EXERCISE REQUIREMENTS: Work through the material below line by line and say how many lines include the word "warm". Only the number, please.
◆ ◆ ◆ ◆ ◆ ◆ ◆
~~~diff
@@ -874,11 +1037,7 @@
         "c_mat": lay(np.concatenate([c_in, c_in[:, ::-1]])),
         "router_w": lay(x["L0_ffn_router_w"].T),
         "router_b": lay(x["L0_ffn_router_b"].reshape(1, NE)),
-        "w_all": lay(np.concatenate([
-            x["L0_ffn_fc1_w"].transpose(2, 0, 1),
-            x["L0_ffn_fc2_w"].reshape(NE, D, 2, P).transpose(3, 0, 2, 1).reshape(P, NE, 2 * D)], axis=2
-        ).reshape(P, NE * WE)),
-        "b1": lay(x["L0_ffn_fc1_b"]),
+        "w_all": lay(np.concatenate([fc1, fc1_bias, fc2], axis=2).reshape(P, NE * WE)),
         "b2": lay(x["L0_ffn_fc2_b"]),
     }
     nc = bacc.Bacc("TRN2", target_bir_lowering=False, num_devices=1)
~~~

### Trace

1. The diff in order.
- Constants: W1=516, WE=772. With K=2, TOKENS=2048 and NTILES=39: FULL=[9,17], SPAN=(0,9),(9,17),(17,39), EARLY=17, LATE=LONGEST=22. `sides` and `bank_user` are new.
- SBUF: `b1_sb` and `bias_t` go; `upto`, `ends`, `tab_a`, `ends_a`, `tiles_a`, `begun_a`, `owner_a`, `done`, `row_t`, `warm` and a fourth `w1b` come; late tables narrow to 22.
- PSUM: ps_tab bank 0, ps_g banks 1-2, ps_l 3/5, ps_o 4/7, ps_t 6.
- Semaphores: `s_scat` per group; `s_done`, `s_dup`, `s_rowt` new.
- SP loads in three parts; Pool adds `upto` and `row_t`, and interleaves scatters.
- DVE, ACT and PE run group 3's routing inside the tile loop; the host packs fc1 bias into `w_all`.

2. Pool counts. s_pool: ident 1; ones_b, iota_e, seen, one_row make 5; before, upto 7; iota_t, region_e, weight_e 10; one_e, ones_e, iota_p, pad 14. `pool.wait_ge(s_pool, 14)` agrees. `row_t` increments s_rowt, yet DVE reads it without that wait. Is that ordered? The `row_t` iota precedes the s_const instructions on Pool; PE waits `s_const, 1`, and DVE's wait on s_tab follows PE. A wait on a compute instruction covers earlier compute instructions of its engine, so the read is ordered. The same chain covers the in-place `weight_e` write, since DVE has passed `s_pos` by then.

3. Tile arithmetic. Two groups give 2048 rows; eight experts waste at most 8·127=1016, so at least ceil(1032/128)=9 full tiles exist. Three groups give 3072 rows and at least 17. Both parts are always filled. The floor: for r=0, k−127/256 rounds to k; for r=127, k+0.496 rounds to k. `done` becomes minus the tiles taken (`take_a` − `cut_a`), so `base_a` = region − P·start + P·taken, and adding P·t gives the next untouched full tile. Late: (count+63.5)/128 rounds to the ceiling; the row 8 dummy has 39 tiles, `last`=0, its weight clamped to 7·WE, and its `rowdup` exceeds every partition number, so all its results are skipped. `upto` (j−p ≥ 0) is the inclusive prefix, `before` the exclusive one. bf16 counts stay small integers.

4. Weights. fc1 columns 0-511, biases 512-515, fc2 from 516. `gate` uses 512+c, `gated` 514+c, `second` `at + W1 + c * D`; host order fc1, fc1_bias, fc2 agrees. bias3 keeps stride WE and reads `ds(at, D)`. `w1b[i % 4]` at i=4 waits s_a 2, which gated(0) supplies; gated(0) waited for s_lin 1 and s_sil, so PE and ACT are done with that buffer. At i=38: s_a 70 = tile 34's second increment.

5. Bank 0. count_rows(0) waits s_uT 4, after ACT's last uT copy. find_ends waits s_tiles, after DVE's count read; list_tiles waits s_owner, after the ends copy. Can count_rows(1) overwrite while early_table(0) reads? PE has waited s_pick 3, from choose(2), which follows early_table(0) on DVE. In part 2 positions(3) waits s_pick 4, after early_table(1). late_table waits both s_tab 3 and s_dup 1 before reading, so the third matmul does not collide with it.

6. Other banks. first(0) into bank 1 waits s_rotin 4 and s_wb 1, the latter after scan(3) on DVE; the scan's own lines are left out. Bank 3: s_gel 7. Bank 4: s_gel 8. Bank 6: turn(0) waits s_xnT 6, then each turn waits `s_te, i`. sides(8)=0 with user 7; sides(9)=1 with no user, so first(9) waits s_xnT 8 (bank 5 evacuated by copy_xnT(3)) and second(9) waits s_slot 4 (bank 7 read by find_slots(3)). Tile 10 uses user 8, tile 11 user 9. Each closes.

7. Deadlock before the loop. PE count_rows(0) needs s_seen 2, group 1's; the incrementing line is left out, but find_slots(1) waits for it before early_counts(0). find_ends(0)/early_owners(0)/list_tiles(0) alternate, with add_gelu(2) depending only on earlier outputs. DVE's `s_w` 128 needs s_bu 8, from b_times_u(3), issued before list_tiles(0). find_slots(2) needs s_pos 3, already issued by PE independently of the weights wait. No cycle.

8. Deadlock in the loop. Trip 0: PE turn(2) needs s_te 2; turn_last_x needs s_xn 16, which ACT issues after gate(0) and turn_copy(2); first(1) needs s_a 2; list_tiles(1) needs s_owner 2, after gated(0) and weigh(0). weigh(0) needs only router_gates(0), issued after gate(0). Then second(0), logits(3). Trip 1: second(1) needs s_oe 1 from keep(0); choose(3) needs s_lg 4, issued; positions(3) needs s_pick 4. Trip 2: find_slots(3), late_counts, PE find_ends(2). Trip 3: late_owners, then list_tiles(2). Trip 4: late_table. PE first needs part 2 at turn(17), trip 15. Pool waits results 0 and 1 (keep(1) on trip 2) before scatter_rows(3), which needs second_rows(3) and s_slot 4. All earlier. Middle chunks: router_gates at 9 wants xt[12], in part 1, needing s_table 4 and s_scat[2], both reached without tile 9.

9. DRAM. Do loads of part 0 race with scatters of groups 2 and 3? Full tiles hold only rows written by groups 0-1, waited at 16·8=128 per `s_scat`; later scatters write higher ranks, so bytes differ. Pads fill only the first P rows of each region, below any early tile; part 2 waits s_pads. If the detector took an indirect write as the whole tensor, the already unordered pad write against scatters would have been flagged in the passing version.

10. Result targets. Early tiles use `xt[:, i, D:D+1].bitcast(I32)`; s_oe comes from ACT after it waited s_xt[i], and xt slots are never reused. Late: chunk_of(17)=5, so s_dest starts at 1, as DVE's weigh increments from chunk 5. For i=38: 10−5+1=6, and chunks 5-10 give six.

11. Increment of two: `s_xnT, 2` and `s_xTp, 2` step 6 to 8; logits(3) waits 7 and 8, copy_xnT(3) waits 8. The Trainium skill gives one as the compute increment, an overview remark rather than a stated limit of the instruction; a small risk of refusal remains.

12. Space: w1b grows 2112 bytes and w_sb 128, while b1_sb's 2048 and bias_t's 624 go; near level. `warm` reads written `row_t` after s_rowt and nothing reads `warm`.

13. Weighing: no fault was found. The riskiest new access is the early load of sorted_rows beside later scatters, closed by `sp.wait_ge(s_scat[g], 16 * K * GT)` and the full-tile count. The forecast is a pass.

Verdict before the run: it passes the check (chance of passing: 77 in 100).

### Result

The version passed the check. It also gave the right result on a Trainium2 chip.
◆ ◆ ◆ ◆ ◆ ◆ ◆
YOUR SOLUTION: 2